Video Instructions On How To Do Front Shoulder Raises with Plate

Muscles Targeted:

  • Anterior Deltoids (Front Shoulders)
  • Upper Trapezius

Equipment Needed:

  • Weight plate


  1. Starting Position:
    • Stand up straight with your feet shoulder-width apart.
    • Hold a weight plate with both hands in front of your thighs.
    • Ensure that your grip is firm and secure, with your palms facing your body.
  2. Body Alignment:
    • Maintain a neutral spine and engage your core for stability.
    • Relax your shoulders and keep them away from your ears.
  3. Lift the Plate:
    • Slowly lift the weight plate directly in front of you, keeping your arms extended.
    • Focus on using your shoulder muscles to lift the weight, avoiding excessive momentum or swinging.
  4. Control the Movement:
    • Lift the plate until it reaches shoulder level or slightly above.

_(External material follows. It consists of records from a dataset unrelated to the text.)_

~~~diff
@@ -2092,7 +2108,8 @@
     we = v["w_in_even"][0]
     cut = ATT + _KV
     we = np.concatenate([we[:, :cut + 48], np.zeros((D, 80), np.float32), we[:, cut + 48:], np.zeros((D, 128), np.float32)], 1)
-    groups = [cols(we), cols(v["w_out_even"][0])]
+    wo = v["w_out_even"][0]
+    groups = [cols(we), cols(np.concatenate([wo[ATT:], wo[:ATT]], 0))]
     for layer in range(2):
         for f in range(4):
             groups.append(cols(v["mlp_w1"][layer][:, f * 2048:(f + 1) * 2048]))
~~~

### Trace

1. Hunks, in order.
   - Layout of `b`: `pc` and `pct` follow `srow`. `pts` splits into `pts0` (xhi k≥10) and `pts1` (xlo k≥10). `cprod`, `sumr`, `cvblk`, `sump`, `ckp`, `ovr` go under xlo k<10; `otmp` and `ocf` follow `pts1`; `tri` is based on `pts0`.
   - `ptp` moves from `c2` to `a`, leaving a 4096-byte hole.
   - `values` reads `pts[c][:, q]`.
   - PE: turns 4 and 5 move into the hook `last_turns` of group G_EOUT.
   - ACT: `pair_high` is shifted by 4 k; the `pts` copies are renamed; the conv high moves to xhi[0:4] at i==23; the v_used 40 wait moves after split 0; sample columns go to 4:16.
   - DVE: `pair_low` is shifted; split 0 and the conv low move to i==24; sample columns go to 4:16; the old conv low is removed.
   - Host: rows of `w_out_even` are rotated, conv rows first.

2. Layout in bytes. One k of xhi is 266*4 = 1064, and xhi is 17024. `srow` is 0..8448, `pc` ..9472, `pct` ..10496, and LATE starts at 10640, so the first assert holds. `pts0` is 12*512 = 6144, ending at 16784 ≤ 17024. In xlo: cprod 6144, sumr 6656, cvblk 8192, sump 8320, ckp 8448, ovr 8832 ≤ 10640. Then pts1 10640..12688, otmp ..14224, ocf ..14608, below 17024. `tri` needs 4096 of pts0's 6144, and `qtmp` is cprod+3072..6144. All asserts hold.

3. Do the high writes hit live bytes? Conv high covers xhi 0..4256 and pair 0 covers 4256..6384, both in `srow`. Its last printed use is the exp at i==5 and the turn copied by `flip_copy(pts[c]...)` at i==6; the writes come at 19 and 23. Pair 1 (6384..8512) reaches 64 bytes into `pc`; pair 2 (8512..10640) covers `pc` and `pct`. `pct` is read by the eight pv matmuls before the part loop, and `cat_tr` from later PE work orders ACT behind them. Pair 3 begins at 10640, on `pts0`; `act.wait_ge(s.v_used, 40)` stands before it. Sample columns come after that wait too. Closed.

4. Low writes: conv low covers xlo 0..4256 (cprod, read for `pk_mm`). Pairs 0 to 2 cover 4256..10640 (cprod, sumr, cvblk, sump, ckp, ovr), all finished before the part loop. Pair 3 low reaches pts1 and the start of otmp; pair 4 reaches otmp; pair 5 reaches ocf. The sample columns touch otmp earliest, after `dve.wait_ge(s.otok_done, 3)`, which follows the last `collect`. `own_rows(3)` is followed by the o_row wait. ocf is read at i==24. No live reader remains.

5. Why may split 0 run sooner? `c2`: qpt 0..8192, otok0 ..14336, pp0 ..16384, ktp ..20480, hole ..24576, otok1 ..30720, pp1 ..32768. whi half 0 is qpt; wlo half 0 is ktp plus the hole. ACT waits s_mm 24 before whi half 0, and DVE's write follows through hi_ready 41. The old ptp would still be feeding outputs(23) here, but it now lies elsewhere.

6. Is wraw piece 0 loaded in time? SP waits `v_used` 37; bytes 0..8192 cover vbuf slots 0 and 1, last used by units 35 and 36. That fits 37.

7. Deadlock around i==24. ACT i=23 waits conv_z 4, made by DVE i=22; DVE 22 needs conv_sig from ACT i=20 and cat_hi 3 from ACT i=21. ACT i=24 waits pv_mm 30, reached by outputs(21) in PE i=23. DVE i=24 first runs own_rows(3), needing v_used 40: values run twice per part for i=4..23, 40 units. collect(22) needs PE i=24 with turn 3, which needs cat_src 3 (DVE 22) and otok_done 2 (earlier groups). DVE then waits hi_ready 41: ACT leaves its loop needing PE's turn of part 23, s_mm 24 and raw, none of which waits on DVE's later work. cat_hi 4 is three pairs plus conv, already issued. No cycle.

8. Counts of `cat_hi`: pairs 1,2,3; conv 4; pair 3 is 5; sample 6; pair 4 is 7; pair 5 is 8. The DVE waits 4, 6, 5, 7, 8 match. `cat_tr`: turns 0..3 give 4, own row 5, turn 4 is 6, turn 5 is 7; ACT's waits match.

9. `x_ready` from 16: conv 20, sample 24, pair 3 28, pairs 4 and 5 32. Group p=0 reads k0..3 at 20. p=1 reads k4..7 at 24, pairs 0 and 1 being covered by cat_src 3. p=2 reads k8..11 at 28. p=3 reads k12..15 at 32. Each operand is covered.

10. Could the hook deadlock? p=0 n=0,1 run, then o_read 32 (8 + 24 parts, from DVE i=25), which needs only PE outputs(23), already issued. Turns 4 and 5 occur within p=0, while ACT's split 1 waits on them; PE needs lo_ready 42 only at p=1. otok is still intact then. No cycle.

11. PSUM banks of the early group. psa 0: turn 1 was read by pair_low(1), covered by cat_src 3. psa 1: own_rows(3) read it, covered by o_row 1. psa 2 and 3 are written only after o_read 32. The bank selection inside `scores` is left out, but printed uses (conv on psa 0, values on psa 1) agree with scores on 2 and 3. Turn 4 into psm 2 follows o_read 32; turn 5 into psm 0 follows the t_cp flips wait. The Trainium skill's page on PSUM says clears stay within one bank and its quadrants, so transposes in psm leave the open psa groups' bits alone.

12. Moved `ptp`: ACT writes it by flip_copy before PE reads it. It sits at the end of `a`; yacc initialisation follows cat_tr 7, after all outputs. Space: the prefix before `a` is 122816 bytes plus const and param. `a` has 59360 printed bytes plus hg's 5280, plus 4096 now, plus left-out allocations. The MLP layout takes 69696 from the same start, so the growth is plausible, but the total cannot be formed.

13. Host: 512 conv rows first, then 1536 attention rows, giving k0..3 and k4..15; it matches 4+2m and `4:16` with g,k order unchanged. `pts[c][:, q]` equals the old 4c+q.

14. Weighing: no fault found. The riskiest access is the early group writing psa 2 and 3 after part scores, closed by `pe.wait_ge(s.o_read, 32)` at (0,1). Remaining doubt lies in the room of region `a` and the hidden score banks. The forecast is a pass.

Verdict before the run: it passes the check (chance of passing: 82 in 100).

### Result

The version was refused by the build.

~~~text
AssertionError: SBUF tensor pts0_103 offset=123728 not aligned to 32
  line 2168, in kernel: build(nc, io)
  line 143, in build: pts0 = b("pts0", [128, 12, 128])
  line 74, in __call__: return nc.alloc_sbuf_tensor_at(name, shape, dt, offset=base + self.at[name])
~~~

Avoid lifting too high, as this can lead to unnecessary stress on the shoulder joints.
    • Keep a slight bend in your elbows throughout the movement to reduce strain on the joints.
  5. Pause at the Top:
    • Hold the lifted position for a brief moment to maximize the contraction in your front shoulder muscles.
  6. Lower the Plate:
    • Lower the weight plate back to the starting position in a controlled manner.
    • Resist the urge to let the weight drop quickly, as this part of the movement is equally important for muscle engagement.
  7. Repetition:
    • Perform the desired number of repetitions, typically 8-12 for muscle building.
    • As you progress, you can adjust the weight to increase or decrease the intensity.
  8. Breathing:
    • Inhale as you lower the weight.
    • Exhale as you lift the weight.


  • Maintain a steady and controlled pace throughout the exercise.
  • Avoid using excessive momentum or swinging to lift the weight.
  • Choose an appropriate weight that challenges you without compromising your form.
  • If you experience any shoulder pain, reduce the weight or consult with a fitness professional to ensure proper form.

Remember, it’s crucial to prioritize proper form over lifting heavy weights to prevent injury and maximize the effectiveness of the exercise. If you’re new to this exercise or weight training in general, consider seeking guidance from a fitness professional.